Haliç’ten Anadolu’ya Kaçırılan Uçaklar
Ahmed Ali Bey, İzmir Bahrî Tayyare Bölüğü’ne atandıktan birkaç ay sonra Birinci Dünya Savaşı sona erdi. Merkeze alındı. Evet savaş bitmişti ama Türkiye’nin macerası yeni başlıyordu. Millî Mücadele’nin en can alıcı anlarından birinde, kilit bir görev üstlendi. İşgal altındaki İstanbul’dan kaçtı ve Konya Tayyare İstasyonu’nda vazifeye başladı. Eldeki uçaklar yetersiz olduğu için Haliç’te bekleşen tayyareleri kaçırmak icap ediyordu. Arkadaşlarıyla birlikte tam üç adet uçağı gizlice kaçırıp Konya’ya getirdi ve biz hava savunmamızı bu uçaklarla yapabildik. Ahmed Ali Bey, İstanbul Boğazı’ndan Batı Karadeniz’e kadar olan sahada düşman gemilerini havadan takip edip raporlar tuttu.
Harbin ardından Türkiye’deki tüm havacılık hizmetleri bir yere toplandı. İzmir Güzelyalı’da bir tayyare bölüğü oluşturuldu. Ahmed Ali Bey, 1924 senesinde bu bölüğe atandı. Görevini burada da başarı ile sürdürdü. 1928 yılında ise Hava Müsteşarlığı’na tayin edildi. Kendisine Bahrî Tayyare Madalyası tevcih edildi. 1949 yılına kadar hizmete devam etti ve ilk uçuşundan tam 33 yıl sonra, 66 yaşındayken emekli oldu. O, bu vatanın semasında binlercesi bulunan kıymetli yıldızlardan biriydi. 1969 senesinde vefat etti.
Önemli Olan Ten Rengi Değil, Vatan Sevgisi
Onun hikâyesi, Türk tarihinde binlercesi görülebilecek olan kahramanlık ve fedakârlık numunelerinden biriydi.

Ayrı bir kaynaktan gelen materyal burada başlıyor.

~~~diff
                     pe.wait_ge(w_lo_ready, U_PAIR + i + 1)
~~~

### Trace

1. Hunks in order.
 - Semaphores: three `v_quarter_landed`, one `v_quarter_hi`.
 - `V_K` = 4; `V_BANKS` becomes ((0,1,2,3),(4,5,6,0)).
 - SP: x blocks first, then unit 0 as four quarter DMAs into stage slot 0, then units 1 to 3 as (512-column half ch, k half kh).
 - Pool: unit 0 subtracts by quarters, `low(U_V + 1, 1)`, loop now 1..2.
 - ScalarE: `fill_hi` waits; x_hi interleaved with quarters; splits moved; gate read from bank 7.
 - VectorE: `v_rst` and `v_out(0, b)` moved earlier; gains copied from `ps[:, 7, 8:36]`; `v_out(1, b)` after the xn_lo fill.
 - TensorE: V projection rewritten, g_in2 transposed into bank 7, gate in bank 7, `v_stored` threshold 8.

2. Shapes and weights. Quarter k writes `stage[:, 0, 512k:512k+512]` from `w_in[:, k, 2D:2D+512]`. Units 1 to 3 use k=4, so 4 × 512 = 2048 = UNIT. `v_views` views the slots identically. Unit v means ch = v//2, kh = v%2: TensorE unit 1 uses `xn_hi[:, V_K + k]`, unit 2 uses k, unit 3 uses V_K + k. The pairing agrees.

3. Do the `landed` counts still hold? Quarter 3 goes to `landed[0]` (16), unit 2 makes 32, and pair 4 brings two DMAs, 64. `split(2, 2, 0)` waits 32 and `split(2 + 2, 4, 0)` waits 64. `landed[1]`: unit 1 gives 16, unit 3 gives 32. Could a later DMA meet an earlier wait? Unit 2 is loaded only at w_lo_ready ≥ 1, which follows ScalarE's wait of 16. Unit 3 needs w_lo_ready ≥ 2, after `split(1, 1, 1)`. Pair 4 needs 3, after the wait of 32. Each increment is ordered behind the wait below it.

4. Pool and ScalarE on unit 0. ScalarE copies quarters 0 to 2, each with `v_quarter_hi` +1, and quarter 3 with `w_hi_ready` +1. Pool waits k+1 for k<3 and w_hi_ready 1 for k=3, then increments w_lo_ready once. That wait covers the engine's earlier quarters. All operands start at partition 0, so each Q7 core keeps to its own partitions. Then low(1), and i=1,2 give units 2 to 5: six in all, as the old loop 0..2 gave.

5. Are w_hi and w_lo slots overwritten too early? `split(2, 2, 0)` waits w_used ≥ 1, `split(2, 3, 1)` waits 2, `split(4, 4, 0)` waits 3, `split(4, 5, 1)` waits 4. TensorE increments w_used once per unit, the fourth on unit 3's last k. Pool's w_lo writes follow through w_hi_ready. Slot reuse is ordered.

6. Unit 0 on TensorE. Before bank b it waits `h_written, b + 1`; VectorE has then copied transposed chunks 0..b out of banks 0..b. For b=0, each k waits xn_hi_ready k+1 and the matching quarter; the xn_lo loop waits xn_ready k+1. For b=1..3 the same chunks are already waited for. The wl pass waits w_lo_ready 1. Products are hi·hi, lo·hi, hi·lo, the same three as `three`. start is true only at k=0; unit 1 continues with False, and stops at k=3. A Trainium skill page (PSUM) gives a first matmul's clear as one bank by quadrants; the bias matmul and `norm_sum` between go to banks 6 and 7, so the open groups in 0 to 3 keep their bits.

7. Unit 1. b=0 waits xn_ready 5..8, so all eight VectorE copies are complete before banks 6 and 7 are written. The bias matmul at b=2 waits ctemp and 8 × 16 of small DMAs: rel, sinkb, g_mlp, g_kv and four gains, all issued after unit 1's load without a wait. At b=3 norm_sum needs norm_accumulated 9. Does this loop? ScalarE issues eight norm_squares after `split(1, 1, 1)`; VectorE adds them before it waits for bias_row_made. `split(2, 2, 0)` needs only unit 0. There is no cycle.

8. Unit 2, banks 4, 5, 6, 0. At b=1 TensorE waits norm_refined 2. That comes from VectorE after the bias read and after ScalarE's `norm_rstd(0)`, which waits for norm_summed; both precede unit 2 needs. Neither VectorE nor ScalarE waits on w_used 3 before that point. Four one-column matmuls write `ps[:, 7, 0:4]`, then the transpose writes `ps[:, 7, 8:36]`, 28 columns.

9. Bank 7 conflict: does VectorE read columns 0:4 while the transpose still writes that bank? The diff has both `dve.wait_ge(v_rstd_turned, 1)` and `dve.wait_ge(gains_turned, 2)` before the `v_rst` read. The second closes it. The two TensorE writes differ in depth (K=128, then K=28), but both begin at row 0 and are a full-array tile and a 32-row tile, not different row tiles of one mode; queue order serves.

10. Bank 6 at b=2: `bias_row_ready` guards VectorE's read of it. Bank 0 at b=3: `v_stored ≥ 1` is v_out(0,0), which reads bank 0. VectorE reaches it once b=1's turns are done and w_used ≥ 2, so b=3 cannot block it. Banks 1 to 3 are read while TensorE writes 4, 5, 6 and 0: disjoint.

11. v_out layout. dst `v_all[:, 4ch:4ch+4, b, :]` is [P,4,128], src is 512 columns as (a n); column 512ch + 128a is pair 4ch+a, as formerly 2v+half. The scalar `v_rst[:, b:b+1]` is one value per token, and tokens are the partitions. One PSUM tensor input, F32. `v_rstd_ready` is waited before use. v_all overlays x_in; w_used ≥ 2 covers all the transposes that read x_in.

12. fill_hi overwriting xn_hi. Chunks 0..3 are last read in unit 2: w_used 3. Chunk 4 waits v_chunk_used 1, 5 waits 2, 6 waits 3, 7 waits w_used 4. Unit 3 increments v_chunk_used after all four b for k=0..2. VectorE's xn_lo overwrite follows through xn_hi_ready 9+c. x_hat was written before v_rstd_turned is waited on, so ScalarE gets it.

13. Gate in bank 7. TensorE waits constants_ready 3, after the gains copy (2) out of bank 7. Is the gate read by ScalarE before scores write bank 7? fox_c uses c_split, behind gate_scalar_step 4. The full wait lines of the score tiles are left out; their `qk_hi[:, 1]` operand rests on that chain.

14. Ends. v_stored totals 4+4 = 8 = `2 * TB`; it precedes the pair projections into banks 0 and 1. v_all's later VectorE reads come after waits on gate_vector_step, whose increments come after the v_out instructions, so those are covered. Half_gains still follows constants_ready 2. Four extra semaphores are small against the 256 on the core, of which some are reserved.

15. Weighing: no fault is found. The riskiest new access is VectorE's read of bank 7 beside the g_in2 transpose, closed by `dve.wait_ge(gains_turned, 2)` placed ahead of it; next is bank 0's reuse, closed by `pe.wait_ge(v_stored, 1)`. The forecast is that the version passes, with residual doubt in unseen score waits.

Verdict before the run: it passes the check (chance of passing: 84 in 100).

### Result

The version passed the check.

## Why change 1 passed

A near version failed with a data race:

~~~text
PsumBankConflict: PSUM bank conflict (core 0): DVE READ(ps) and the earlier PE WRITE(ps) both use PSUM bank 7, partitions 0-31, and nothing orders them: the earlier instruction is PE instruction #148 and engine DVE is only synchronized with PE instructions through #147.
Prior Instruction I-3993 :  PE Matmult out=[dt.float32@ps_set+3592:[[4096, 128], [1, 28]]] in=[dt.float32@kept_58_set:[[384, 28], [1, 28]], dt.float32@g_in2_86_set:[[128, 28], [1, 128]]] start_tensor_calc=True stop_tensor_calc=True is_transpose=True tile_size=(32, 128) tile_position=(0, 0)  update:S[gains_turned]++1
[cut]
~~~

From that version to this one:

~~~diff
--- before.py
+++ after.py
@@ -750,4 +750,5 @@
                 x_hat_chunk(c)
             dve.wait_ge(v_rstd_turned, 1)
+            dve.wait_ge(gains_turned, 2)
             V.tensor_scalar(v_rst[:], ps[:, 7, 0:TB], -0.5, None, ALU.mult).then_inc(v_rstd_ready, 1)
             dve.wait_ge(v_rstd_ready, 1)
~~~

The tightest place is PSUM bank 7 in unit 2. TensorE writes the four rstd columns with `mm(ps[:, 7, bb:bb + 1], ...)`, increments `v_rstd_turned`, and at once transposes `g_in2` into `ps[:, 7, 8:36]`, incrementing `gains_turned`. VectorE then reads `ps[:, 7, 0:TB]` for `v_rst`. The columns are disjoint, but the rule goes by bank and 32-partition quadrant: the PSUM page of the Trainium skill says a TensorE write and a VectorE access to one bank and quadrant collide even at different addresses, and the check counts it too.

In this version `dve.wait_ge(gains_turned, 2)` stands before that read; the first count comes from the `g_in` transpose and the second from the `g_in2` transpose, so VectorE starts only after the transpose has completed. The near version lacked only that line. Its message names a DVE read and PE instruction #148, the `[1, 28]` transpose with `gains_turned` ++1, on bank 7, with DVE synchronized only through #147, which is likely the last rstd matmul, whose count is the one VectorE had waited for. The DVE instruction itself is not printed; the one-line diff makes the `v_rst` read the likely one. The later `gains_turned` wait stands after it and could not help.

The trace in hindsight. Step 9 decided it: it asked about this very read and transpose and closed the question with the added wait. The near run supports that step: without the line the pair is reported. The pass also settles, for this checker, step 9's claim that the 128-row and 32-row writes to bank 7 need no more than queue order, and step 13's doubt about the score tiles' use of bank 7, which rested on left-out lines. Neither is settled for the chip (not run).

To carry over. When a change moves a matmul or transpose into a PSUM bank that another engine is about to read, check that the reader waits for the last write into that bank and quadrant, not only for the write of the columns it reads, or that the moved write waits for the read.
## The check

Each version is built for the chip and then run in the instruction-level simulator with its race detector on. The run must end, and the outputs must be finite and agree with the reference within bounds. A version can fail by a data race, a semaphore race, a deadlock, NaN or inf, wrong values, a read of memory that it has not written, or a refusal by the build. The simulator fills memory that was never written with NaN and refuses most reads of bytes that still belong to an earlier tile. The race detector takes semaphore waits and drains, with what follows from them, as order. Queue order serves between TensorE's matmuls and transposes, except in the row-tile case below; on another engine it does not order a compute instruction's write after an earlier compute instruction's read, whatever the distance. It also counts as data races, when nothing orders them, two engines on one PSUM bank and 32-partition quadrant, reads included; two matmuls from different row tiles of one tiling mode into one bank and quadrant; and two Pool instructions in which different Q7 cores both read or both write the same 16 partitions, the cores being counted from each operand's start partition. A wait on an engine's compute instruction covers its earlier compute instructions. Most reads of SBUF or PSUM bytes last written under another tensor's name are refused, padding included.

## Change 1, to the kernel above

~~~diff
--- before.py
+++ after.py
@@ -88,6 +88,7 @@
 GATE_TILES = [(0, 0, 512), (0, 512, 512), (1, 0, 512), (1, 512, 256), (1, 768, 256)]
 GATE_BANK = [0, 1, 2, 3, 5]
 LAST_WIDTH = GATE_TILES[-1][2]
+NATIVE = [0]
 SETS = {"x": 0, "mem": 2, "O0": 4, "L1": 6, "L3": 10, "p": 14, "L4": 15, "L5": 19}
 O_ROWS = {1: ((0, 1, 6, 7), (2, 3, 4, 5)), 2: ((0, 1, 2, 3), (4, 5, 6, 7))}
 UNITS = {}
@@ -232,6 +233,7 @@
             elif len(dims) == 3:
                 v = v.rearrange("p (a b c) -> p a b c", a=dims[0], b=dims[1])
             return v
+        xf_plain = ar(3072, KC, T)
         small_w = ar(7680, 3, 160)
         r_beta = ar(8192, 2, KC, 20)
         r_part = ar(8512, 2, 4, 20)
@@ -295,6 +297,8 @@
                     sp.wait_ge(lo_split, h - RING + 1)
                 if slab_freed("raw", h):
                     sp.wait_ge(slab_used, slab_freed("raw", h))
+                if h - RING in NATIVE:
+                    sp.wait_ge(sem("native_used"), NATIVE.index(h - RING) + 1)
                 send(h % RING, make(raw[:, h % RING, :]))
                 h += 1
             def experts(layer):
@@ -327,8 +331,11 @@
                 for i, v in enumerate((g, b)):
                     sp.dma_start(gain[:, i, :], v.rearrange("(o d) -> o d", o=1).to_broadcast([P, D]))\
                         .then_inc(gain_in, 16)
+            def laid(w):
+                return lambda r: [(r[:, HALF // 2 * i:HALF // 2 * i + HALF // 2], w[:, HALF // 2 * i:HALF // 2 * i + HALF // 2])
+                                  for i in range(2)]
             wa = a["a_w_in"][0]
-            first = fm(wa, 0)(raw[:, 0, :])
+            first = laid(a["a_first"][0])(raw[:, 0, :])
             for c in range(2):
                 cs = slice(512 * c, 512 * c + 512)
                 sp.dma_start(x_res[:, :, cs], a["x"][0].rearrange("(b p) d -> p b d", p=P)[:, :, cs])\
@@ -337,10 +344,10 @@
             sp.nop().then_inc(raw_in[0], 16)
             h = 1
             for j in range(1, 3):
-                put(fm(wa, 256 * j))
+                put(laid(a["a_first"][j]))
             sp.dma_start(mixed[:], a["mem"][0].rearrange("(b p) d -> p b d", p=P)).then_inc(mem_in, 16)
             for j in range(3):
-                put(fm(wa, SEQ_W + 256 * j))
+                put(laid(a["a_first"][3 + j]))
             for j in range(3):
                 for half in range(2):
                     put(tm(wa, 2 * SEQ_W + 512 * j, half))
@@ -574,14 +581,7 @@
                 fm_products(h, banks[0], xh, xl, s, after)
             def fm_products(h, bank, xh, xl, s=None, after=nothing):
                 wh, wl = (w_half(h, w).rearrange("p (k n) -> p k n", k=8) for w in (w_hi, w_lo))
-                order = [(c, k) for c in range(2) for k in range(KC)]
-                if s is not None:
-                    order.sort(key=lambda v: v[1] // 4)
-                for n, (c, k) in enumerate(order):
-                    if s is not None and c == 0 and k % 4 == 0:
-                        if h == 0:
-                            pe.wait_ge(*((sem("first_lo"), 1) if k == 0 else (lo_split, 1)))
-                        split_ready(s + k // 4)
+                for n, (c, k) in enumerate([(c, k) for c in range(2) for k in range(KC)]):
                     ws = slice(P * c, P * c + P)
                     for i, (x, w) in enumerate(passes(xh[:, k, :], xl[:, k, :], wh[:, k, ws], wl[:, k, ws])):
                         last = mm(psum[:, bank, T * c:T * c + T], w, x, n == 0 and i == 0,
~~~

Misali çokça olduğu için pek de dikkat çekmedi hani. Onun siyahî olması bizim için ilginç bir şey değildi. Elbette o da okurdu. Mühendis, hekim, pilot, asker, kadı olabilirdi. Bunda şaşılacak bir şey yoktu. Hâlâ da yok.
Fakat bir yanda siyah olduğu için ABD’de pilotluk icra edemeyen Eugene Jacques Bullard varken Ahmed Ali Bey’in hikâyesi yüreklere dokunmalıydı.
Sonradan “Çelikten” soyadını alan Ahmed Ali Bey, dünyanın ilk siyahî pilotuydu. Bizim için sıradan ama insanlık için çok mühim bir adım bu. Bilmekte, anlamakta ve anlatmakta fayda var.
Ahmed Ali Bey, ataları Nijerya’dan gelmiş bir Türk. Ve evlatları, torunları bugün hâlâ İzmir’de yaşıyor. Şimdi: “Yani Osmanlı’da ve Türkiye’de ırkçılık yoktu.” gibi bir cümle kursak pek lüzumsuz kalır bizce. Ahmed Ali Bey’i, nam-ı diğer Arap Ahmed’i rahmet ve minnetle yâd ediyoruz.